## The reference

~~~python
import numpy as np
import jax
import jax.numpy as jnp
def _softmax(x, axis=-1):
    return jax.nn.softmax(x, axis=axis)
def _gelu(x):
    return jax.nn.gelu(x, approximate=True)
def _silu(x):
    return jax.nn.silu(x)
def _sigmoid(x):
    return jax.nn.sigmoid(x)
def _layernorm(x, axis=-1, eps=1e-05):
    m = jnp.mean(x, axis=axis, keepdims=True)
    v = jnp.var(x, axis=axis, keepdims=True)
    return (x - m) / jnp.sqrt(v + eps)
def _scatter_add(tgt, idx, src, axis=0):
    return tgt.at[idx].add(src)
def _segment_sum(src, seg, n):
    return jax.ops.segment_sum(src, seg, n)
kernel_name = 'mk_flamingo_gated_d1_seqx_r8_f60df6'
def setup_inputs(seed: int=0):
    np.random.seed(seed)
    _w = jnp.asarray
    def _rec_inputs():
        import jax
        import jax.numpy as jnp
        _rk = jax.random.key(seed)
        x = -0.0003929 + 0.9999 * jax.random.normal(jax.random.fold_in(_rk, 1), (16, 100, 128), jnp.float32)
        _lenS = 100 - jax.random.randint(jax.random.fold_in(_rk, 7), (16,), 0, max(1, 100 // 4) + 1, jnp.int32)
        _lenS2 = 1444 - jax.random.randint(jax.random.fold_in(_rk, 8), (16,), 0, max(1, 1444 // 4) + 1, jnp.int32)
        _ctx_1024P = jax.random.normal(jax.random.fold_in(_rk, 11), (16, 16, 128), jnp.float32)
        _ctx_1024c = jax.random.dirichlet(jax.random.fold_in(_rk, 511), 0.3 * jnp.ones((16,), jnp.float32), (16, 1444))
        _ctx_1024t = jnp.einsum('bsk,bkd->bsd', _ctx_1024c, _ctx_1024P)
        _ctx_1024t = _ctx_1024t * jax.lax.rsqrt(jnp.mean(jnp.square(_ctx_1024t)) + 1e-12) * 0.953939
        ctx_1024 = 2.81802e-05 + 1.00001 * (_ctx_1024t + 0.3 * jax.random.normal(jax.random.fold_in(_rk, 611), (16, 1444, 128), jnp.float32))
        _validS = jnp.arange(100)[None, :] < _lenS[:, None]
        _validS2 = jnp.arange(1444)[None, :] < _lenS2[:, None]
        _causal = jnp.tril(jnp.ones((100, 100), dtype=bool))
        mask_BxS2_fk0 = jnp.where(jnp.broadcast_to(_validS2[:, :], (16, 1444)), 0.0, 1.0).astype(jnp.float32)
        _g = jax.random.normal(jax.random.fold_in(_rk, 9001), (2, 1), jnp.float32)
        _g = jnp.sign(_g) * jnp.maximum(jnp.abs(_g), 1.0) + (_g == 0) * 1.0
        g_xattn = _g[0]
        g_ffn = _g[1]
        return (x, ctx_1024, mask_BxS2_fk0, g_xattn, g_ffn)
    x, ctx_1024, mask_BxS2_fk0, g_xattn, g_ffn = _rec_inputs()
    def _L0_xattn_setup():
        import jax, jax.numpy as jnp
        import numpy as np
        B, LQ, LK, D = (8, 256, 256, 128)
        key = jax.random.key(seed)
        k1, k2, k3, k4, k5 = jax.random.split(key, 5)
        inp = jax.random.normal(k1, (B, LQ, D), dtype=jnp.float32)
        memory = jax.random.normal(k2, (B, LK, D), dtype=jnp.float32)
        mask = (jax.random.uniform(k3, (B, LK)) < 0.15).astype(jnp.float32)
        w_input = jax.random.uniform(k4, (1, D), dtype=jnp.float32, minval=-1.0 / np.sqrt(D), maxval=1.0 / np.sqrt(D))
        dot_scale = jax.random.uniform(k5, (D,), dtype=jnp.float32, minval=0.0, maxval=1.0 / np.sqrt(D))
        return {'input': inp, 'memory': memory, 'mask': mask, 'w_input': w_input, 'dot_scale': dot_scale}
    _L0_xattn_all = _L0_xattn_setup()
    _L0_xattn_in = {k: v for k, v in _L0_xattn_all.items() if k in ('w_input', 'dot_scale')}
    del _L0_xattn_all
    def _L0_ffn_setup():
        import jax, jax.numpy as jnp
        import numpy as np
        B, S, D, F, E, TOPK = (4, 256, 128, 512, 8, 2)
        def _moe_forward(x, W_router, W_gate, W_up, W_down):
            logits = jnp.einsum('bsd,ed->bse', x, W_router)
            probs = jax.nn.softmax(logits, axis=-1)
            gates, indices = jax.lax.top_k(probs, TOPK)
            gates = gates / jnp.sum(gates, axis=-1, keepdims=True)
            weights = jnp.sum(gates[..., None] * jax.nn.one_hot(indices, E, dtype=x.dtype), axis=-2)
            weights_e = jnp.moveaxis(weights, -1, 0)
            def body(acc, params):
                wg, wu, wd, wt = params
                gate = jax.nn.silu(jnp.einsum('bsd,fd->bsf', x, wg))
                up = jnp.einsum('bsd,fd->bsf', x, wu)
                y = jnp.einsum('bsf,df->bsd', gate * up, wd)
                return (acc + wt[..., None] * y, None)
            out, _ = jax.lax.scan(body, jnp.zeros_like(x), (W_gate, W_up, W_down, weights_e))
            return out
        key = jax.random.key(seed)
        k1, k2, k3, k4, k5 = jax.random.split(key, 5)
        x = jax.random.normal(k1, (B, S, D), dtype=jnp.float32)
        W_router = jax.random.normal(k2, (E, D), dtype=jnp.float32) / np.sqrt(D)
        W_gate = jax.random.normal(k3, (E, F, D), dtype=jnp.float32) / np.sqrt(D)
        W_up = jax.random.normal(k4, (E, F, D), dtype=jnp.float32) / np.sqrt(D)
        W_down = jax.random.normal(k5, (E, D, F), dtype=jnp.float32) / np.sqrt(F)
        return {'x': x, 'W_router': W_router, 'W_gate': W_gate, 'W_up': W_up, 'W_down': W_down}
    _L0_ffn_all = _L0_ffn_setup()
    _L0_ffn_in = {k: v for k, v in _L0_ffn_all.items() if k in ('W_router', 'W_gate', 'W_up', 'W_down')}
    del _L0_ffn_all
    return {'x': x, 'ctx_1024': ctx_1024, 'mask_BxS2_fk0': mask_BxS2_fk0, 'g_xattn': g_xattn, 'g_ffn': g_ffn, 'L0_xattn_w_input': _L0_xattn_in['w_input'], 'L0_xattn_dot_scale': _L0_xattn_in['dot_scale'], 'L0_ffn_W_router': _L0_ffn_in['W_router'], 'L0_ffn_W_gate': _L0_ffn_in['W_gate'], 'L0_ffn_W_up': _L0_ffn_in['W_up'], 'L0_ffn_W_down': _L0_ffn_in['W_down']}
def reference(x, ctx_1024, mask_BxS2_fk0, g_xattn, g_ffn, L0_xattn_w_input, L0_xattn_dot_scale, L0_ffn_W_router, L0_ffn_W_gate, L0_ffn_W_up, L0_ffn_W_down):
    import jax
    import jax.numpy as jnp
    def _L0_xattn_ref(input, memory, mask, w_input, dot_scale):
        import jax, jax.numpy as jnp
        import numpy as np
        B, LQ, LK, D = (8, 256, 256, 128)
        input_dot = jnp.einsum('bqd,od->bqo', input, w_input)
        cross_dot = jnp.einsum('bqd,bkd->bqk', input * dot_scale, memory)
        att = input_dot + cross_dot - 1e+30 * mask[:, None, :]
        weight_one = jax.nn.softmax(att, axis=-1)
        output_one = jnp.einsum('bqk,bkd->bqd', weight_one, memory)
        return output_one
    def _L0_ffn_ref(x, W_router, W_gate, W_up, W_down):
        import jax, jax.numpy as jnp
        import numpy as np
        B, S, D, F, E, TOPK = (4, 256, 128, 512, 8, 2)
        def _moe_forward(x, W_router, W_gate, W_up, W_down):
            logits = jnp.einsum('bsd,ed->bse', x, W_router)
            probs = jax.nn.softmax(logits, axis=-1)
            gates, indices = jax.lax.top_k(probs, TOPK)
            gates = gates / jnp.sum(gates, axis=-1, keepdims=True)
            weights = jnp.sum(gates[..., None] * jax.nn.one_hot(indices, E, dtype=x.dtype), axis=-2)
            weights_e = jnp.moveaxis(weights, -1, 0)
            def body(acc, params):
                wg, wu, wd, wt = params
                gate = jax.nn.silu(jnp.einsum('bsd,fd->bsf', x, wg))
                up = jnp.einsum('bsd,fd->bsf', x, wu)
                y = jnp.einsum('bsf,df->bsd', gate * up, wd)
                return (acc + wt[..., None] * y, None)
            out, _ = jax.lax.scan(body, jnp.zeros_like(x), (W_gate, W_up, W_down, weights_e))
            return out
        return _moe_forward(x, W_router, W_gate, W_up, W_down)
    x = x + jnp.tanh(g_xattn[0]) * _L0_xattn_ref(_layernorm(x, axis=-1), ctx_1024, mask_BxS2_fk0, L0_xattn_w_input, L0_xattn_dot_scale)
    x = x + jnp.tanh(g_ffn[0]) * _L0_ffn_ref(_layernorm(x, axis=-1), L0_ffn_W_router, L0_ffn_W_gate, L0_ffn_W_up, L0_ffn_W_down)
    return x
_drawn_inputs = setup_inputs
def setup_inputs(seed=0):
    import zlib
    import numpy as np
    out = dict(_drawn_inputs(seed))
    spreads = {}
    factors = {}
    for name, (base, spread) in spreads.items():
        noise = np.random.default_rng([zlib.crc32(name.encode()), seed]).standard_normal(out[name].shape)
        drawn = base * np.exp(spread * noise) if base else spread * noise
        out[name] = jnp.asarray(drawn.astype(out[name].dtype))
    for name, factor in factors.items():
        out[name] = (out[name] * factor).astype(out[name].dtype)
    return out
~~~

--------------------

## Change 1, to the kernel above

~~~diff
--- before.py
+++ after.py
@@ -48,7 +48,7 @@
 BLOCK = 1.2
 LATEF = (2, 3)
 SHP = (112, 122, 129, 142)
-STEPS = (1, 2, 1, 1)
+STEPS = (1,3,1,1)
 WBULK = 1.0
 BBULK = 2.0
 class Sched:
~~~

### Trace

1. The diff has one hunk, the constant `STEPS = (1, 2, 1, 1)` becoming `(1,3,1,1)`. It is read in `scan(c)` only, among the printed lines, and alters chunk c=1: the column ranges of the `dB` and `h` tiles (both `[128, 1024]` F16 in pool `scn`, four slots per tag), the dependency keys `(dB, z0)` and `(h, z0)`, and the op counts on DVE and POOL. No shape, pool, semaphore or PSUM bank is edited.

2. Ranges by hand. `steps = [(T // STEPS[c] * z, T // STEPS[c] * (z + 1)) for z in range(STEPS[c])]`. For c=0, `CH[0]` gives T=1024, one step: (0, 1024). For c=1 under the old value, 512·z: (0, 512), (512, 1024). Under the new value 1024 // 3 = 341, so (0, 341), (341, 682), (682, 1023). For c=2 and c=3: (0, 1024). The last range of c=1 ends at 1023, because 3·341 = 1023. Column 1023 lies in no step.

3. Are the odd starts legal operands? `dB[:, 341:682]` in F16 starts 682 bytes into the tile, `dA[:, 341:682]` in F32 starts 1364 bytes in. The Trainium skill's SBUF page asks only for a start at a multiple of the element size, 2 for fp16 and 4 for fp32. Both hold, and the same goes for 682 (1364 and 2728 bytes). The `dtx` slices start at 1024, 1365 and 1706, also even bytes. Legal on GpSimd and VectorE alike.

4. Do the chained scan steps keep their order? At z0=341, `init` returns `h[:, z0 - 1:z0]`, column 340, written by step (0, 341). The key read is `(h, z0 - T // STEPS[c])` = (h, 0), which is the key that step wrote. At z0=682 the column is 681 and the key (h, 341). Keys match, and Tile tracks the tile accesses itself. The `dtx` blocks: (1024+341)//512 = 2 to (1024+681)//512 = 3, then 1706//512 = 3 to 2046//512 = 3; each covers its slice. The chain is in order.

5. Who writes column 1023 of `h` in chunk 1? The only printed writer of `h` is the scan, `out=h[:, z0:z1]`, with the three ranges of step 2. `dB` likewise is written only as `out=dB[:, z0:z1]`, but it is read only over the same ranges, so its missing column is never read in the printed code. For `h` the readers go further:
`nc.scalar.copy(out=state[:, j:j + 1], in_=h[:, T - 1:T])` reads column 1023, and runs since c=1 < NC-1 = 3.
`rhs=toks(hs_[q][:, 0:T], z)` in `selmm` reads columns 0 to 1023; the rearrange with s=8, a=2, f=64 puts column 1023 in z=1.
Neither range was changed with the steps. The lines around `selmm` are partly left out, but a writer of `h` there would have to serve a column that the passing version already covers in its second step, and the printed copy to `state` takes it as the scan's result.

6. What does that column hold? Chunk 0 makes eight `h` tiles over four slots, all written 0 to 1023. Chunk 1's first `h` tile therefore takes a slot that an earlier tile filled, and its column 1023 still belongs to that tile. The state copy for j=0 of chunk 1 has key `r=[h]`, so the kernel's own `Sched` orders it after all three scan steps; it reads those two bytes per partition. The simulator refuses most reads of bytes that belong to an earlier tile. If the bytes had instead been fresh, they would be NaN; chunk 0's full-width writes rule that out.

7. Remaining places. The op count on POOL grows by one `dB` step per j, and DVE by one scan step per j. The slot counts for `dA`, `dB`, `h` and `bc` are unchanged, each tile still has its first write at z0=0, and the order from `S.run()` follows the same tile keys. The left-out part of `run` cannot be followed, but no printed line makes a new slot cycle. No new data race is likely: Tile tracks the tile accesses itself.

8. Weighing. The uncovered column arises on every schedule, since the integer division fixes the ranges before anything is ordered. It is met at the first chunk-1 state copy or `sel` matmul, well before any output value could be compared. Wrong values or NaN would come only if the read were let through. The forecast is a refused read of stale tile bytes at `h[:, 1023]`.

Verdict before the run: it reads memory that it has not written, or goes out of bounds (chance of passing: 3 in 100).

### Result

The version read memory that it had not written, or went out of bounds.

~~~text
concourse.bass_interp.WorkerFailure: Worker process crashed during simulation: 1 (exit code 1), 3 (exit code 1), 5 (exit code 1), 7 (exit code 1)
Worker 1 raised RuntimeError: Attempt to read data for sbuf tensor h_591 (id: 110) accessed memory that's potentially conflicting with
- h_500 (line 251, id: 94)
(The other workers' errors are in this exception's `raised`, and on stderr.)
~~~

--------------------

#### [Exercise goal]
What you give back should be only the lines of the records above, starting at the line with "## The reference" and ending at the line with "m = jnp.mean(x, axis=axis, keepdims=True)", restated word for word.

#### [Result for this exercise]
## The reference

~~~python
import numpy as np
import jax
import jax.numpy as jnp
def _softmax(x, axis=-1):
    return jax.nn.softmax(x, axis=axis)
def _gelu(x):
    return jax.nn.gelu(x, approximate=True)
def _silu(x):
    return jax.nn.silu(x)
def _sigmoid(x):
    return jax.nn.sigmoid(x)
def _layernorm(x, axis=-1, eps=1e-05):
    m = jnp.mean(x, axis=axis, keepdims=True)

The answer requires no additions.